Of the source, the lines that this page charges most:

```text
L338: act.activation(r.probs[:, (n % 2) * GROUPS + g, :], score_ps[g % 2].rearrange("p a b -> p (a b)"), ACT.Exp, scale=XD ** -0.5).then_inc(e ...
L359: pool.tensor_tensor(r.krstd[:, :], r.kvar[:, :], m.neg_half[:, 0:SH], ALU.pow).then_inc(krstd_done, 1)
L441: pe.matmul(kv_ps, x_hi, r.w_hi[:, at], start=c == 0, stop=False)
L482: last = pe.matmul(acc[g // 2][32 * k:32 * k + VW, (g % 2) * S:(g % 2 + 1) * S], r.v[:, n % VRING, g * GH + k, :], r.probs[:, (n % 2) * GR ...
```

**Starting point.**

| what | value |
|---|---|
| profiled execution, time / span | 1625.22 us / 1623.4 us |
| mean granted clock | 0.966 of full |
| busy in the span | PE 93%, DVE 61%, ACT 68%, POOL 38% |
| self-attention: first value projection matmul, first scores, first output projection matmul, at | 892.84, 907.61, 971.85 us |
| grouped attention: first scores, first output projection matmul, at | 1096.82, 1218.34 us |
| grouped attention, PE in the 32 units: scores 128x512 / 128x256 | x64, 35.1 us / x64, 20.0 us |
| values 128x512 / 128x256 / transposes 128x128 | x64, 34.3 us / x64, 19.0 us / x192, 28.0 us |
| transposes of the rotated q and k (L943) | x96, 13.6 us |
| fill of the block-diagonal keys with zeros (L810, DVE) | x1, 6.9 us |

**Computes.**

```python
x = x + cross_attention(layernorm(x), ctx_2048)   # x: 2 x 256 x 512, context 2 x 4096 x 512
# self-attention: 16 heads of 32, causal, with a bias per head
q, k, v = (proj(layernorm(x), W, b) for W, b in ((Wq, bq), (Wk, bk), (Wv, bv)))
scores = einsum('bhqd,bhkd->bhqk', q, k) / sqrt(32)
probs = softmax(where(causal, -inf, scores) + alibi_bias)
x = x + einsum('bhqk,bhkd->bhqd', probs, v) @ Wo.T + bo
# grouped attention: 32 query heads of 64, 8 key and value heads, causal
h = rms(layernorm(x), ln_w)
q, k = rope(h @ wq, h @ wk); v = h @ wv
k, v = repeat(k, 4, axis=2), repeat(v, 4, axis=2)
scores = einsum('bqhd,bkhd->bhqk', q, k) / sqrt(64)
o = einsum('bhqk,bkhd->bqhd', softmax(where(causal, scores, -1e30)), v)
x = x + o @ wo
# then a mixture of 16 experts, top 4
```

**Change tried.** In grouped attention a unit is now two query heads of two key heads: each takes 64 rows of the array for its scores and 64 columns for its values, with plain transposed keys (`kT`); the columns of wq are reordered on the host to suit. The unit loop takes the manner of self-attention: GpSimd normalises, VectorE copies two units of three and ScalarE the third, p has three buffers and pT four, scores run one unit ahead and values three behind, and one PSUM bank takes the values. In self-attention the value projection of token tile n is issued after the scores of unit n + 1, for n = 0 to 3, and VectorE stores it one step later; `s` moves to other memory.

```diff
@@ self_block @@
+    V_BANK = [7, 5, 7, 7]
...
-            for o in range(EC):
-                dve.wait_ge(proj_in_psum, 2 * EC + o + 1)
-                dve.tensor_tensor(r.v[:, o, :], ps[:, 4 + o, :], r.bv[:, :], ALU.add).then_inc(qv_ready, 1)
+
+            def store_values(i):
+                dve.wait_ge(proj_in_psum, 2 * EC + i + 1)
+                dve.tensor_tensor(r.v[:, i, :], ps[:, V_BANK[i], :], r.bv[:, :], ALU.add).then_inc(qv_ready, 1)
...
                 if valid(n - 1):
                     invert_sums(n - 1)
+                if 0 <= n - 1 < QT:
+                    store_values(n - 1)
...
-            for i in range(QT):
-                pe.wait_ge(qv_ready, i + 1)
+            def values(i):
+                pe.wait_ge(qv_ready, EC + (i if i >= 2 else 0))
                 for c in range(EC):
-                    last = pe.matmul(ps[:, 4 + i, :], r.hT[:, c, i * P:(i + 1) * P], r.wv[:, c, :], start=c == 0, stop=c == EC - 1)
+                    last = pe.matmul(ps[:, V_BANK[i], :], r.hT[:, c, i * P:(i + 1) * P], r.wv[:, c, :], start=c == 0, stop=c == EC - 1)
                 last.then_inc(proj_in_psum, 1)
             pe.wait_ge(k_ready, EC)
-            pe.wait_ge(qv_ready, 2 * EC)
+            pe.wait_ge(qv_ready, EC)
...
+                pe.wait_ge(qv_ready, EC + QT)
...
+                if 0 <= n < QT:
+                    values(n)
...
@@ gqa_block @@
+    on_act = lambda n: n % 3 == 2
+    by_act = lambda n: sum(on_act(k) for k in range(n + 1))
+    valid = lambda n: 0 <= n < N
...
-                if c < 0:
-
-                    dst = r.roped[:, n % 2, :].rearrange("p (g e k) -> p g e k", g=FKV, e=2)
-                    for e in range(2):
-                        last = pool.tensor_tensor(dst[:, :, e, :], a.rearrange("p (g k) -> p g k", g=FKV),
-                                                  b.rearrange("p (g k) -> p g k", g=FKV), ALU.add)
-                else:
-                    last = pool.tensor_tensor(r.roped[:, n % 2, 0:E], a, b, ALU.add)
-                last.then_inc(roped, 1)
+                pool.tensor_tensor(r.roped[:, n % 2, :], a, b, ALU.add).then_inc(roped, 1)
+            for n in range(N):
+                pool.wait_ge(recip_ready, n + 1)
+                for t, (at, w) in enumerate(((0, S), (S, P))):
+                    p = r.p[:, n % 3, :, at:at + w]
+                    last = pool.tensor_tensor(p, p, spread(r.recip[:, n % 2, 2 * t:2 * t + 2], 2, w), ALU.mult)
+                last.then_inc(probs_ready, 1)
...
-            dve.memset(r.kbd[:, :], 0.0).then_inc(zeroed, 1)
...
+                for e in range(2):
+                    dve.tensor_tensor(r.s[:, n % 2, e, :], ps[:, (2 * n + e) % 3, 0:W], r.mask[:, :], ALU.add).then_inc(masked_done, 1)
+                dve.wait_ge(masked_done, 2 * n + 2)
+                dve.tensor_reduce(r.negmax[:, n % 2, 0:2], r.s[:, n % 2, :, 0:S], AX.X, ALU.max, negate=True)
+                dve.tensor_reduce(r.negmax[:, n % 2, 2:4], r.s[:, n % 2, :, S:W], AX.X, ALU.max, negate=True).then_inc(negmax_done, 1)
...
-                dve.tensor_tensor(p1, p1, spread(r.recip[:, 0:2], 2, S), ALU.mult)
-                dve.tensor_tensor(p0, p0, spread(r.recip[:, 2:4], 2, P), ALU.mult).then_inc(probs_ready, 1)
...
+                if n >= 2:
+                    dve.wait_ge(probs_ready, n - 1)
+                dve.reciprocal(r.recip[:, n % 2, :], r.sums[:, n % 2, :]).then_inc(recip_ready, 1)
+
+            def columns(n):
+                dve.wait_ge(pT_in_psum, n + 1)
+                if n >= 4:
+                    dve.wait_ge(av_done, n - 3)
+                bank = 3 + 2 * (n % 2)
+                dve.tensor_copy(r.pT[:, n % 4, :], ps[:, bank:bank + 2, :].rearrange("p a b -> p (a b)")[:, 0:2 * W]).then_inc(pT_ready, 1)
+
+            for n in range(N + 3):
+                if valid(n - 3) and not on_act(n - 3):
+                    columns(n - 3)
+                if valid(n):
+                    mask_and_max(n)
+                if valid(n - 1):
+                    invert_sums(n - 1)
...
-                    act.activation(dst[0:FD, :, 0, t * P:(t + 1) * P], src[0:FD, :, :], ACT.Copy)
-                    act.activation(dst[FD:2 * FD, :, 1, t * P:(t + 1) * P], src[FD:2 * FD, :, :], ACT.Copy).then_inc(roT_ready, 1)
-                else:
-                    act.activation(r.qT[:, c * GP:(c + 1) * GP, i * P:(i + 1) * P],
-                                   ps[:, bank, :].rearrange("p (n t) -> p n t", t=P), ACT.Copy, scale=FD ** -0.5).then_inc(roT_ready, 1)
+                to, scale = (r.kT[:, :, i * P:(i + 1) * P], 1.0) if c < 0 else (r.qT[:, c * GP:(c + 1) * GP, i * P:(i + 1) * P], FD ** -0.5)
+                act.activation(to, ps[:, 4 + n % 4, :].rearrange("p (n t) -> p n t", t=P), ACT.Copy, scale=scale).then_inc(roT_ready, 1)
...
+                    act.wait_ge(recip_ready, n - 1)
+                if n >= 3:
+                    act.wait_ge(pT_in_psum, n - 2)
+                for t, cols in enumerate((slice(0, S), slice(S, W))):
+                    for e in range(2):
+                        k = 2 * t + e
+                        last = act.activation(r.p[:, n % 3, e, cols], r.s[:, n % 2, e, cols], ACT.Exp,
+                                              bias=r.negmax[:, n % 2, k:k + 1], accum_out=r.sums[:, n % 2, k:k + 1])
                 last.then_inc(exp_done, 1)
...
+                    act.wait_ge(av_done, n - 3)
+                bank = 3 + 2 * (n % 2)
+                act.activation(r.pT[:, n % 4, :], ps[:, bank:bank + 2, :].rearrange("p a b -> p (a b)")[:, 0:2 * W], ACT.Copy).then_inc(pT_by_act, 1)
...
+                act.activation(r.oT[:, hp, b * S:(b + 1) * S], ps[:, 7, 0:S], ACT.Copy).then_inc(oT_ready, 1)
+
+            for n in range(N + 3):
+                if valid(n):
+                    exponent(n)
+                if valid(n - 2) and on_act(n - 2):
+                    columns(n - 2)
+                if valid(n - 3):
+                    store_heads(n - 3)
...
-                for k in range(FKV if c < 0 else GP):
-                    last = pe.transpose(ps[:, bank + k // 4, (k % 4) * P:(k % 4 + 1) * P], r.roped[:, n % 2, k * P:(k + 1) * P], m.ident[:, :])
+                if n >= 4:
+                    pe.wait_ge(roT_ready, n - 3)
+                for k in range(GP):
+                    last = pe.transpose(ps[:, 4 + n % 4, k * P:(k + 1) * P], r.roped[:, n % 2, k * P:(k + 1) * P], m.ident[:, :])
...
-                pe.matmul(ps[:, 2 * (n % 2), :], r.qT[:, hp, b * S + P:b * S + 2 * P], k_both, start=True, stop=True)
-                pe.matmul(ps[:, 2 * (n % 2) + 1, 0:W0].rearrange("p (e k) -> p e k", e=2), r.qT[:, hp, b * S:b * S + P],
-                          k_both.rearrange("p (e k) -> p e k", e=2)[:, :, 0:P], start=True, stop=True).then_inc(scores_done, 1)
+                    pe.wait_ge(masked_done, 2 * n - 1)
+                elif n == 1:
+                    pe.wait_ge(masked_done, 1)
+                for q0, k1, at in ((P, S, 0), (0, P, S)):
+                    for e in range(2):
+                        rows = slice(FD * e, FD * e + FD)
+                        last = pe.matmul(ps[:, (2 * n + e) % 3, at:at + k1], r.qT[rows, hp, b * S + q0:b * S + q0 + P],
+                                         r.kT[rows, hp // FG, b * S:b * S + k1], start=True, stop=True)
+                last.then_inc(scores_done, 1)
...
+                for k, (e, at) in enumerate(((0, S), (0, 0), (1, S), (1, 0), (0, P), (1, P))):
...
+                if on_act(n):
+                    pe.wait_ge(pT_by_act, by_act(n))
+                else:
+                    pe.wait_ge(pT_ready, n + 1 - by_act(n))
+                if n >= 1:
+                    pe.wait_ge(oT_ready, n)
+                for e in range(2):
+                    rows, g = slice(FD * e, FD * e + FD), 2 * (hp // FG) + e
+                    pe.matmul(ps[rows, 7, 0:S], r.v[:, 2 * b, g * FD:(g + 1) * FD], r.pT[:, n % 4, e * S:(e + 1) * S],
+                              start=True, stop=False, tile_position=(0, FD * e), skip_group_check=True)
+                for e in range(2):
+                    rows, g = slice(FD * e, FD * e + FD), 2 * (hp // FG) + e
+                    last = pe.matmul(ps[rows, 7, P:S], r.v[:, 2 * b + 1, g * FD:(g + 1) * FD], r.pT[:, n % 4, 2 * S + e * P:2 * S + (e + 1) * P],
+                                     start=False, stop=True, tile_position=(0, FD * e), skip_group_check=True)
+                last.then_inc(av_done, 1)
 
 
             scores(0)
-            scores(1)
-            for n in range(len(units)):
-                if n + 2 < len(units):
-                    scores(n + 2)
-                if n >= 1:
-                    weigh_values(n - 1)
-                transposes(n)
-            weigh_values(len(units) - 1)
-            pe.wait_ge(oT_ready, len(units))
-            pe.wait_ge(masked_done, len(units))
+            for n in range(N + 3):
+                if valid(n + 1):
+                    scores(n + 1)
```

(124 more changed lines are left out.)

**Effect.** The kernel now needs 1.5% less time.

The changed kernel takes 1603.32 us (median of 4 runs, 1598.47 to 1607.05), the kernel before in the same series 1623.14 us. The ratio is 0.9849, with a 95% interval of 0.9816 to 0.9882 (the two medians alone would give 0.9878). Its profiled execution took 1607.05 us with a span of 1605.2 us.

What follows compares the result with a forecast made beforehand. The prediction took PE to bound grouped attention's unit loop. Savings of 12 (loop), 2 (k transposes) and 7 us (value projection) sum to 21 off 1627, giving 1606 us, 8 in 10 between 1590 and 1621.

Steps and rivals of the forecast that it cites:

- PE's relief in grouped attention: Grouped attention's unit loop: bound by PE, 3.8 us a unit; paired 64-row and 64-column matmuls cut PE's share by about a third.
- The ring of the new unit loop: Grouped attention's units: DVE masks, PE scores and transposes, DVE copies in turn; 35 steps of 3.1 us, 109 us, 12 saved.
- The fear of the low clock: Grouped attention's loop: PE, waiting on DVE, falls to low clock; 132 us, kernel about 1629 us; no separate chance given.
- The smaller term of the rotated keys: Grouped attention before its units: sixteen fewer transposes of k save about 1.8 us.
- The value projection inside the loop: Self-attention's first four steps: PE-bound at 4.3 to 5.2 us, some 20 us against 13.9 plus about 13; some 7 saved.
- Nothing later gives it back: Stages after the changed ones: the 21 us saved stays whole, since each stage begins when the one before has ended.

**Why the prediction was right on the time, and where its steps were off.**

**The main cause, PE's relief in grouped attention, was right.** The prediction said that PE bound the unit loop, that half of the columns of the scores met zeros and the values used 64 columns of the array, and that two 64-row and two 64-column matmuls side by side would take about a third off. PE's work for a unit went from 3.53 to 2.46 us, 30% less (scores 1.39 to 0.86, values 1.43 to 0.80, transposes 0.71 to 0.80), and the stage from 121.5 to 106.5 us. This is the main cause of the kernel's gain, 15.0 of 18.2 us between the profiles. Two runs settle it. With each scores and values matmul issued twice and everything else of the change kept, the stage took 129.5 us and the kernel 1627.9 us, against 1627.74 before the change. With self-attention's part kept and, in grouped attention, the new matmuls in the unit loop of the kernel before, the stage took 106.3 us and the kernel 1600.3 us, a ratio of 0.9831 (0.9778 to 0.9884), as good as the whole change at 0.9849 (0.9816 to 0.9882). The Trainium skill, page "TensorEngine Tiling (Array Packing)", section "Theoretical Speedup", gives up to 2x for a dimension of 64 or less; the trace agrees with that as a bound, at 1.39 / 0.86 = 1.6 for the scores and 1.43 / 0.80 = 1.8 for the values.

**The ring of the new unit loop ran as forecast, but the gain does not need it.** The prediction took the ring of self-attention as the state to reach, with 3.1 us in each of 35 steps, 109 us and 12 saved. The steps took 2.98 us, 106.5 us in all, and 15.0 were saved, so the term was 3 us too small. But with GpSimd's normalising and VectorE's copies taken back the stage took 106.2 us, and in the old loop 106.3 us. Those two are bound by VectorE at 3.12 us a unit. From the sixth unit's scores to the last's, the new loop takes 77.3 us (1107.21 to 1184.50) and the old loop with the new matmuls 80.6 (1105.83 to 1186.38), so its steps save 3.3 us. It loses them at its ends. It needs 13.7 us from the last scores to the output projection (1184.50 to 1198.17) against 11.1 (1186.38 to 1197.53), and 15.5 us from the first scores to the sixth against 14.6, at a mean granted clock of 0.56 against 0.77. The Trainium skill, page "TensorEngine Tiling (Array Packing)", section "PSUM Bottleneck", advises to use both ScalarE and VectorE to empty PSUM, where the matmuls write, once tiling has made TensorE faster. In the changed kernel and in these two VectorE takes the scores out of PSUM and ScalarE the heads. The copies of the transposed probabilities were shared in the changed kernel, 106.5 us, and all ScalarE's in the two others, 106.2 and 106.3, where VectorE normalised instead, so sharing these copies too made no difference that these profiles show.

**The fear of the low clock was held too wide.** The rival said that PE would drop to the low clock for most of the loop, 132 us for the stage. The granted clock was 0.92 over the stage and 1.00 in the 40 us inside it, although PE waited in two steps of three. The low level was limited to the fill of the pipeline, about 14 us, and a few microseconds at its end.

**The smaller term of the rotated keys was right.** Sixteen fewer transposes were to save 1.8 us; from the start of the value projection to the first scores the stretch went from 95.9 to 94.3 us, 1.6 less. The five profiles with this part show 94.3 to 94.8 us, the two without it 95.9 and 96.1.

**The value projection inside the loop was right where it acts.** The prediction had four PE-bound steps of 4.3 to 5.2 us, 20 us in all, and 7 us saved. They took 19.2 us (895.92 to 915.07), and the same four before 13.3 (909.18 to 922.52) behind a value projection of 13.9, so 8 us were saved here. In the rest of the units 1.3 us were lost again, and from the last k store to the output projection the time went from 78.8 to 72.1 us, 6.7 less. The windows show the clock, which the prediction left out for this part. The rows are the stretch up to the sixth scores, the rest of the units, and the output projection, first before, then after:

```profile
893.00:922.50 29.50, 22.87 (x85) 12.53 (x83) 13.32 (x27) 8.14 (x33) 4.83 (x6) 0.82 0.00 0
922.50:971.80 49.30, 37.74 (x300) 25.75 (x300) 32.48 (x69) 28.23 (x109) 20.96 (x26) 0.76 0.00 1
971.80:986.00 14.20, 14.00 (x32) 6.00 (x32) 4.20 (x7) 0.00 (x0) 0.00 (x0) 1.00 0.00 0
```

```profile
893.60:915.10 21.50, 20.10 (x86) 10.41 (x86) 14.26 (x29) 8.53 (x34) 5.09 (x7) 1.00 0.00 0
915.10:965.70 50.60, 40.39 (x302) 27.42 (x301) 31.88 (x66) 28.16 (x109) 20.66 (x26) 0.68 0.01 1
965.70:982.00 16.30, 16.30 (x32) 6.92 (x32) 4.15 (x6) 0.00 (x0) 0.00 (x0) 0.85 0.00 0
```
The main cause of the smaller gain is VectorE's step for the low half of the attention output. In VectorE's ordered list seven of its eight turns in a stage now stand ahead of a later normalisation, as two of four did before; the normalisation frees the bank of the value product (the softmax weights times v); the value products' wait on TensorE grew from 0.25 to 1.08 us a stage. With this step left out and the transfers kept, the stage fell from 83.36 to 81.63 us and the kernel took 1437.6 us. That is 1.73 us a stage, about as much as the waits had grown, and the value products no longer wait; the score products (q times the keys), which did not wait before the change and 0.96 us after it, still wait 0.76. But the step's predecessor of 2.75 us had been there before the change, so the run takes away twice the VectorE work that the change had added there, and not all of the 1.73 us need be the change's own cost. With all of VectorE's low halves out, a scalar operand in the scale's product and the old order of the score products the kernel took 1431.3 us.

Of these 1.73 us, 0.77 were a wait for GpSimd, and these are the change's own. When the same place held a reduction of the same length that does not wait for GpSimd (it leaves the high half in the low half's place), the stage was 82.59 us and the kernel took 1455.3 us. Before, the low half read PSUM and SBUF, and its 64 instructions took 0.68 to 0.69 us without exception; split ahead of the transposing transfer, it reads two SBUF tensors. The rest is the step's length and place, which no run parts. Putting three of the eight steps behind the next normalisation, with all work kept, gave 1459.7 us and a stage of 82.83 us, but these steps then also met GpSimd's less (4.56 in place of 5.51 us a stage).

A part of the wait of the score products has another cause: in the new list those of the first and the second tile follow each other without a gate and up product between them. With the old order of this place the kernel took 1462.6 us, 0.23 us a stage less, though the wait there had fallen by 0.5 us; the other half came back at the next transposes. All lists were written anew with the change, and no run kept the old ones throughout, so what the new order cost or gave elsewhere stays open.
------
WORK INSTRUCTIONS: Provide only the number of lines above that contain the word "bhkd".

TASK RESULT: 2